Abbiamo deciso di pubblicarla oggi, primo giugno, mese definito «Pride Month».

È una storia di conflitti, di discriminazione e di quanto non vorremmo mai riportare alla cronaca non per mancanza di volontà nella trasparenza quanto perché storie di questo tipo non dovrebbero esistere.

Angie frequentava il liceo, aveva circa 16-17 anni. In quegli anni racconta di aver avuto alcuni problemi ed era seguita da uno psicoterapeuta. Uno dei compiti che gli fu dato in terapia fu quello di scrivere un diario nel quale riportare alcuni dubbi e soprattutto ciò che Angie scorgeva intorno a sé. Dal comportamento dei sui compagni di classe, agli amici a genitori e di come questo si ripercuoteva su di lei. Questo diario era diventato un compagno affidabile al quale raccontare tutto, da portare sempre con sé, anche a scuola.

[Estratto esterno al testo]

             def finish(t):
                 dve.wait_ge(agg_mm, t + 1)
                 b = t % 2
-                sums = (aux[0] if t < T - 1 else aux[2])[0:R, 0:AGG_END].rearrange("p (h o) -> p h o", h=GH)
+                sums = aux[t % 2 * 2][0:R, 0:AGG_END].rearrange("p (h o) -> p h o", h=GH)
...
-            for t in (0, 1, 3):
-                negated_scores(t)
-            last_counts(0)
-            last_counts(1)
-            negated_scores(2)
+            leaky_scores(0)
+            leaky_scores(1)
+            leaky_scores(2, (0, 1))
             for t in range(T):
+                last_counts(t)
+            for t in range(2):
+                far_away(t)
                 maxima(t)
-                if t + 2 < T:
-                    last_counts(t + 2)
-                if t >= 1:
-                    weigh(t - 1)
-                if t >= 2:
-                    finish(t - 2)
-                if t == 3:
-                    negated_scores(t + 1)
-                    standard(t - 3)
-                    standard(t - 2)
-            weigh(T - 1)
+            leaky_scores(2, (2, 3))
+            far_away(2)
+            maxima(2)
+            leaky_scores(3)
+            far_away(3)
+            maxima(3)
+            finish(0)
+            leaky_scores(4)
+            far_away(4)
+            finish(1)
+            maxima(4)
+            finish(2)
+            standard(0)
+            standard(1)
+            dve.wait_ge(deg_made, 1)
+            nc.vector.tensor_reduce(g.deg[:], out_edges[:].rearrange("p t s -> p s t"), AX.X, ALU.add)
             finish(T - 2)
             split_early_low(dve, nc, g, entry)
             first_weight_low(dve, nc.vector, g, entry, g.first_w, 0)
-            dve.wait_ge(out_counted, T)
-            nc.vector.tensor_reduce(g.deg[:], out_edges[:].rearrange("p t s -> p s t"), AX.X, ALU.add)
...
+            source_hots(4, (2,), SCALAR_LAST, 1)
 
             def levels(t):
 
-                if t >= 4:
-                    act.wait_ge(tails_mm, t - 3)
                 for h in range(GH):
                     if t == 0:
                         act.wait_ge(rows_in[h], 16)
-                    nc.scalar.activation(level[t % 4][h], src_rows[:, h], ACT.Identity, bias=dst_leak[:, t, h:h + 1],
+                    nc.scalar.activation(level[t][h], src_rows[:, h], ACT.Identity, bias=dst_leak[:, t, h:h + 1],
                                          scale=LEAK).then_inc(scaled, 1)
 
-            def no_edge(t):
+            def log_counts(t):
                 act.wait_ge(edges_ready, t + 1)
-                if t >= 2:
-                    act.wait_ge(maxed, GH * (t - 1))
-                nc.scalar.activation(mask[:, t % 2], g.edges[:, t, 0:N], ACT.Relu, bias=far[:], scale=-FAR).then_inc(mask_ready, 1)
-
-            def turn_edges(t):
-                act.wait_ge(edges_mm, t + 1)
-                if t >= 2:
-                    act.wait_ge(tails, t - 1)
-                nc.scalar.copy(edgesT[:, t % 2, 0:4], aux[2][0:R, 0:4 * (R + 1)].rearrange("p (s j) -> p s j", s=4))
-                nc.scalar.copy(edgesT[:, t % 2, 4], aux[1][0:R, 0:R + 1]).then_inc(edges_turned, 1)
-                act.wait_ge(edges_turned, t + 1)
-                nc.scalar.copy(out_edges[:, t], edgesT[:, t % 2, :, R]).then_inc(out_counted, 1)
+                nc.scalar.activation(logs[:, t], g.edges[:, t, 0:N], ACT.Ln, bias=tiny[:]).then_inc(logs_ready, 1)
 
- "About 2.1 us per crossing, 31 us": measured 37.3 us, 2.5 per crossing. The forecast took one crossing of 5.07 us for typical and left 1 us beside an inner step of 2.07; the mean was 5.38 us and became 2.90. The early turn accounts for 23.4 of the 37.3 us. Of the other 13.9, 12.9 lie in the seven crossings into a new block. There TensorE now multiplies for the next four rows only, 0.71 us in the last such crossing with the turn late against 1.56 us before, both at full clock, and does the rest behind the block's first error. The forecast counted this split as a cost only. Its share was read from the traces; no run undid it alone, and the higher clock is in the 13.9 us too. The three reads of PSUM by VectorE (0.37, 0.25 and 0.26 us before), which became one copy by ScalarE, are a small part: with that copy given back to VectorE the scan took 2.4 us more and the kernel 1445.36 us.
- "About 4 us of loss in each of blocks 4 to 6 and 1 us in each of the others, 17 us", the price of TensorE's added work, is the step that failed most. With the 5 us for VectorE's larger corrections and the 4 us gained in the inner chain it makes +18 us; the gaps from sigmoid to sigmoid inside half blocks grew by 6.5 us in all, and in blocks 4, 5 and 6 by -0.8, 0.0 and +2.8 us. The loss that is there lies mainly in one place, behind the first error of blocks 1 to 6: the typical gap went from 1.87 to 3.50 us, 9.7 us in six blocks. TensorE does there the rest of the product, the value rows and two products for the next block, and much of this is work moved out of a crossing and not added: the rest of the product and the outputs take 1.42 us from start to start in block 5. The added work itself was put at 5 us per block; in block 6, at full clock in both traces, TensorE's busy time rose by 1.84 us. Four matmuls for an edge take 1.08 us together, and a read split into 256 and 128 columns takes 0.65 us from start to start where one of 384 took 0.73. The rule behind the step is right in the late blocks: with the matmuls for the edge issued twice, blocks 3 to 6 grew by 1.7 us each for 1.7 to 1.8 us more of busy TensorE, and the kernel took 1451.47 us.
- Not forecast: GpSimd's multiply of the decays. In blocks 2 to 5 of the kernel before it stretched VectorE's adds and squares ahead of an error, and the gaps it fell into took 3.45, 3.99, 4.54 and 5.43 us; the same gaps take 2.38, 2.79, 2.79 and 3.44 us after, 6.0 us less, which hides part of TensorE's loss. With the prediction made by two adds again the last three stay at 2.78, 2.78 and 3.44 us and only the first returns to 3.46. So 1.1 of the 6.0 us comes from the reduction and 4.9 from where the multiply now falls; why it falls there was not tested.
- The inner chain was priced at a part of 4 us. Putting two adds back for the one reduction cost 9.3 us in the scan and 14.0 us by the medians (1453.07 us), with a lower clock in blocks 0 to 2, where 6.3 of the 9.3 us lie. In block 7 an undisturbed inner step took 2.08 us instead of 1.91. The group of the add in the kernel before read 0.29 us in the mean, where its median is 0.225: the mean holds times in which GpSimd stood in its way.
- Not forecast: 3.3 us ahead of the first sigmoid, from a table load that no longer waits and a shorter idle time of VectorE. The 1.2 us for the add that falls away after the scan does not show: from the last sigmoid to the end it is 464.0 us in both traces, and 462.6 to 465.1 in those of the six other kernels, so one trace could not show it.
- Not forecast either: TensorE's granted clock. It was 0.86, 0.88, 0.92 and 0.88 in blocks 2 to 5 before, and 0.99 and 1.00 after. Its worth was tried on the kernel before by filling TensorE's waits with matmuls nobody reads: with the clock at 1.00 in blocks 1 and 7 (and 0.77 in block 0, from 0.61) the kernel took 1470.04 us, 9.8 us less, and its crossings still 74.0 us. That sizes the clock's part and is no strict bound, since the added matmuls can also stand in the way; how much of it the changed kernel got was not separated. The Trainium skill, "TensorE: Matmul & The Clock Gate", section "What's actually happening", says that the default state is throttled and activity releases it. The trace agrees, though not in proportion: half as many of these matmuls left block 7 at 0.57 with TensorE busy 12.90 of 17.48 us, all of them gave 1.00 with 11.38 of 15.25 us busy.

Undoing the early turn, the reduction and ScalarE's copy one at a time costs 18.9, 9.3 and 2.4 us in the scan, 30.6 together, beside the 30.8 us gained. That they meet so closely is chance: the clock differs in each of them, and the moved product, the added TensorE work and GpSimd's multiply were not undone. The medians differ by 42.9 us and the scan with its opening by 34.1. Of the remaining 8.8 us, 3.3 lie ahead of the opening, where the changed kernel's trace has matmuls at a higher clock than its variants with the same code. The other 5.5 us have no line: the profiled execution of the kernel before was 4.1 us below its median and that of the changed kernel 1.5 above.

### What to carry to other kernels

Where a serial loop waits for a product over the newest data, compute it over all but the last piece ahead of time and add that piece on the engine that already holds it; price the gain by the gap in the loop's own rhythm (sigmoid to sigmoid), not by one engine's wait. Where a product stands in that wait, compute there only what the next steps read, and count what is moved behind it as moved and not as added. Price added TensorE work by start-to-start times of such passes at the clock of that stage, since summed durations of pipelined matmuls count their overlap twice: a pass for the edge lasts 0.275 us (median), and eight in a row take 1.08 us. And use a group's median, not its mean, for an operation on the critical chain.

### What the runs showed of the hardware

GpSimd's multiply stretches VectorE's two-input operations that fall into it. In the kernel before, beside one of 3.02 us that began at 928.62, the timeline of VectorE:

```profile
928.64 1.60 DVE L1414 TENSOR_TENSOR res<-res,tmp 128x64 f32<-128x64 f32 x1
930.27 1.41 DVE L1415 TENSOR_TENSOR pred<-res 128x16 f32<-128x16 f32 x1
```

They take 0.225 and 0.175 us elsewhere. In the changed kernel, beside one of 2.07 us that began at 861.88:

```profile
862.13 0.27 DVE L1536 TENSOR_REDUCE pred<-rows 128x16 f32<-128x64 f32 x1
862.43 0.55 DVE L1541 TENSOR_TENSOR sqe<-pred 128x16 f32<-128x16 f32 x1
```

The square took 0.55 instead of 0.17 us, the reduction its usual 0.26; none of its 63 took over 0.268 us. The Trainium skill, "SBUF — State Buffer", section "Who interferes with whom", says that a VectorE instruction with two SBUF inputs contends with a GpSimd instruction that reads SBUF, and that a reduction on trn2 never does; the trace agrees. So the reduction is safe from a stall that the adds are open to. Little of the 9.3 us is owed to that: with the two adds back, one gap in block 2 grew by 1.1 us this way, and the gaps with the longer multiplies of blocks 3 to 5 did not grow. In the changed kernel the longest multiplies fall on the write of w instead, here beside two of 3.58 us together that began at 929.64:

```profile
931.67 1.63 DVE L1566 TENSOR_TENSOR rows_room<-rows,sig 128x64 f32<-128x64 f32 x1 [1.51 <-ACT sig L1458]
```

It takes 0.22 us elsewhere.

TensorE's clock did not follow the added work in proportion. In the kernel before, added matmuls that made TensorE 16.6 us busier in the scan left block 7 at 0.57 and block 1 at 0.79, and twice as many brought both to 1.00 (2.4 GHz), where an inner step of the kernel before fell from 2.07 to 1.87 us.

Una volta alcune delle compagne di scuole di Angie si sono appropriate del diario, «mi accorsi - afferma Angie - che dopo la ricreazione il mio zaino era stato aperto ed il diario spostato. Poco tempo dopo mi sono ritrovata a fare delle ripetizioni a due mie compagne. Notai che spesso si guardavano sogghignando tra loro. Le due ragazze iniziarono poi a darmi dei baci sulla guancia, alternandosi tra loro, ridacchiando. Io non riuscivo a capire il perché del loro comportamento, ne mi venne in mente di chiederlo o di fermarle perché sostanzialmente c’ero rimasta così male da sentirmi io in una situazione di imbarazzo e di difetto piuttosto che loro».

Angie racconta che una delle due ragazze dopo averla baciata la guardò dicendogli, «tanto a te piace che una ragazza ti baci, no?».

Ricorda a fatica Angie se rispose, se stette zitta, se continuò la ripetizione o se scappò, ricorda solo che in quel momento si si accese una lampadina. Tra il diario spostato e lo zaino aperto in classe, «ricordo - racconta Angie - che per la prima volta avevo messo nero su bianco i miei dubbi circa la mia sessualità, facendo tutta una serie di ragionamenti che erano collegati con degli eventi concreti della mia vita personale. Ero di fatto ben lontana dal fare coming out, visto che nemmeno io ero del tutto cosciente della mia sessualità in quel momento, quindi quelle parole e quei fatti sarebbero dovuti rimanere assolutamente privati».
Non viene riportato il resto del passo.